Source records
============

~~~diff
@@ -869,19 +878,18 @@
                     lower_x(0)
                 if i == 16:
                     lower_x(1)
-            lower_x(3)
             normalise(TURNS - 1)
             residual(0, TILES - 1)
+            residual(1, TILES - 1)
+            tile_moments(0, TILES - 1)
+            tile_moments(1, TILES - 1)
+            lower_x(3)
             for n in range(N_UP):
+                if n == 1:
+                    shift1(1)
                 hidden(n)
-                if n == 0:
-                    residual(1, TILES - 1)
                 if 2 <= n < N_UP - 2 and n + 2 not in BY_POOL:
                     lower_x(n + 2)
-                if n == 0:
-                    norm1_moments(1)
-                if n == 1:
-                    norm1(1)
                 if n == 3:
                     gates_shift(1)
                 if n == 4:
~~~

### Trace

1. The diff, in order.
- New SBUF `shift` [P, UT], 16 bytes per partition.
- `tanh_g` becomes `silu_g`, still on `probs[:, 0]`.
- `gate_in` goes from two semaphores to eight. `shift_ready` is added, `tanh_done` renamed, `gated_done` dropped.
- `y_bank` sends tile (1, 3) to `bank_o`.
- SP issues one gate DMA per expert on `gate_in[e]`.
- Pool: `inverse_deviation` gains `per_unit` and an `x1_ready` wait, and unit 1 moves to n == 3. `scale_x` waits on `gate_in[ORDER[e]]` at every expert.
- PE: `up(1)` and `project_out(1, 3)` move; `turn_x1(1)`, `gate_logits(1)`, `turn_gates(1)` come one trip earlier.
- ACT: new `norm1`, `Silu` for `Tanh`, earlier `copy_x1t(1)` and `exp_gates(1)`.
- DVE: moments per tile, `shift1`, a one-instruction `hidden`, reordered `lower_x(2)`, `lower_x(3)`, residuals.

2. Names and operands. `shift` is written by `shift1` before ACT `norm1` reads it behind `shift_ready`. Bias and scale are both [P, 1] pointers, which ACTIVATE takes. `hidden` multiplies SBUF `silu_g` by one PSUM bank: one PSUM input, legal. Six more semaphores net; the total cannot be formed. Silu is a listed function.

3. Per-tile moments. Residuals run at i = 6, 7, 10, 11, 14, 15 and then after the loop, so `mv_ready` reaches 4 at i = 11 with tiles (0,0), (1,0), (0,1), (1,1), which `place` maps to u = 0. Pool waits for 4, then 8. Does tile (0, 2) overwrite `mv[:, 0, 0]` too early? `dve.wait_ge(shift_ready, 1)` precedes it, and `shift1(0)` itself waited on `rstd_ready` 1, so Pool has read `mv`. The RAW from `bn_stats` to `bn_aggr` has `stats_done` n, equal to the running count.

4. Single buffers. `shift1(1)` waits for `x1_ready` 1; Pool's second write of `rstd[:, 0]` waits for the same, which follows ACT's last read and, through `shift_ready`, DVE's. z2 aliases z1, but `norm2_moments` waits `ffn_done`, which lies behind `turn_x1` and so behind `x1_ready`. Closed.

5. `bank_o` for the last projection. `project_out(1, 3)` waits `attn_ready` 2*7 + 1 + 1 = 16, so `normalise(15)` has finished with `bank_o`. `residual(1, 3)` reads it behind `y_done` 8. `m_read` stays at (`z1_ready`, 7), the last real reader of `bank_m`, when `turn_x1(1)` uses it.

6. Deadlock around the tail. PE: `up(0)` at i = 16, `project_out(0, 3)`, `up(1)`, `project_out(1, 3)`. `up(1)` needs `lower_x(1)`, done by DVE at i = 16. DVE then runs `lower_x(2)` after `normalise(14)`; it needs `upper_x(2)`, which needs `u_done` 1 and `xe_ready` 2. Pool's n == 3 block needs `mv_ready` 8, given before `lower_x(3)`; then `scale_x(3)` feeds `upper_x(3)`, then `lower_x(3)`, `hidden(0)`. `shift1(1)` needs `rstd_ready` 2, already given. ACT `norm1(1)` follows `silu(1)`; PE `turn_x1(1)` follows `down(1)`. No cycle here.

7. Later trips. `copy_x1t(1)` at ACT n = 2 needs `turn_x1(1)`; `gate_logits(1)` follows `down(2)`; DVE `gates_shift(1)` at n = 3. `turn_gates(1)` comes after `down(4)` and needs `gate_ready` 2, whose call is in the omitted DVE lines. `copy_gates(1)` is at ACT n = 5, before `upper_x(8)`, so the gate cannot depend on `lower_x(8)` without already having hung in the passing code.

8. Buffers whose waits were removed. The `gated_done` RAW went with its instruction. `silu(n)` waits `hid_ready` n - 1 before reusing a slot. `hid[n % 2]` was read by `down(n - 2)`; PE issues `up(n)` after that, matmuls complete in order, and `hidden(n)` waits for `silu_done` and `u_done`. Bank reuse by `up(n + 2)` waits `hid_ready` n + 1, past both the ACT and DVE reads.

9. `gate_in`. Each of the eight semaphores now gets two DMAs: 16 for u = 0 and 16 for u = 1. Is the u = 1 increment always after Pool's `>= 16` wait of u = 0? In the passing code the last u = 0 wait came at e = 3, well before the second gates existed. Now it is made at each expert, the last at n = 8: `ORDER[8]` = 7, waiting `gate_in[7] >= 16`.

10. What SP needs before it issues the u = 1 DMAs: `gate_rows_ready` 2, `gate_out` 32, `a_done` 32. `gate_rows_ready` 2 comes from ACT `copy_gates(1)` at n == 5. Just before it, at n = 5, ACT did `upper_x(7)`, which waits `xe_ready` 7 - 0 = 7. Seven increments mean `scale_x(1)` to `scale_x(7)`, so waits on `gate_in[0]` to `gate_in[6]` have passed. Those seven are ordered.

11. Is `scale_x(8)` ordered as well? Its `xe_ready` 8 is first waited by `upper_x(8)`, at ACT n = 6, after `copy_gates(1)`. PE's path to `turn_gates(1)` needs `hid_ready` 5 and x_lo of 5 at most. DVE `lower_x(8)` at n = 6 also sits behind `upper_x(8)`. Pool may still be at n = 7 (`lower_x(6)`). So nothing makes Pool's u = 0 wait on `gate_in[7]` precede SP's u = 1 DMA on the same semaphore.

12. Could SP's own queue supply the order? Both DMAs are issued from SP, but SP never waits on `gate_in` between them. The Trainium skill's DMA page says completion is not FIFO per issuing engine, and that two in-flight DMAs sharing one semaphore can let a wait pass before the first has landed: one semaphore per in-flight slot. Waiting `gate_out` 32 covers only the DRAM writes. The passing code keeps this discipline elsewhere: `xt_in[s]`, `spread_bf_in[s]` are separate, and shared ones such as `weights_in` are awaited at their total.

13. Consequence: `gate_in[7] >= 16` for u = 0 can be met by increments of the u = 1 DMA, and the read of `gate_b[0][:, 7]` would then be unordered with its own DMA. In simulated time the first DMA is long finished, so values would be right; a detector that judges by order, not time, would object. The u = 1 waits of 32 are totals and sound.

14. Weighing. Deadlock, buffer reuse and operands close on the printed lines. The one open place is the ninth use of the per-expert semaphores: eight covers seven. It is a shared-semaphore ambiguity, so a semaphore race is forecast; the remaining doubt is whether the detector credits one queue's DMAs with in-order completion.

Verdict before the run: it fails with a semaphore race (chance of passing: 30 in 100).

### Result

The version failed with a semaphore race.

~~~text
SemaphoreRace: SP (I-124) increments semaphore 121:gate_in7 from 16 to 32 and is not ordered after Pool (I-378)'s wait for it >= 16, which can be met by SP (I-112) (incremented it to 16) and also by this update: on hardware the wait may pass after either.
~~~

============

PROBLEM TO WORK ON: Look above for the line containing "- SP issues". Output from there through the line containing "- DVE: moments", exactly and inclusively.

EXERCISE SOLUTION:
- SP issues one gate DMA per expert on `gate_in[e]`.
- Pool: `inverse_deviation` gains `per_unit` and an `x1_ready` wait, and unit 1 moves to n == 3. `scale_x` waits on `gate_in[ORDER[e]]` at every expert.
- PE: `up(1)` and `project_out(1, 3)` move; `turn_x1(1)`, `gate_logits(1)`, `turn_gates(1)` come one trip earlier.
- ACT: new `norm1`, `Silu` for `Tanh`, earlier `copy_x1t(1)` and `exp_gates(1)`.
- DVE: moments per tile, `shift1`, a one-instruction `hidden`, reordered `lower_x(2)`, `lower_x(3)`, residuals.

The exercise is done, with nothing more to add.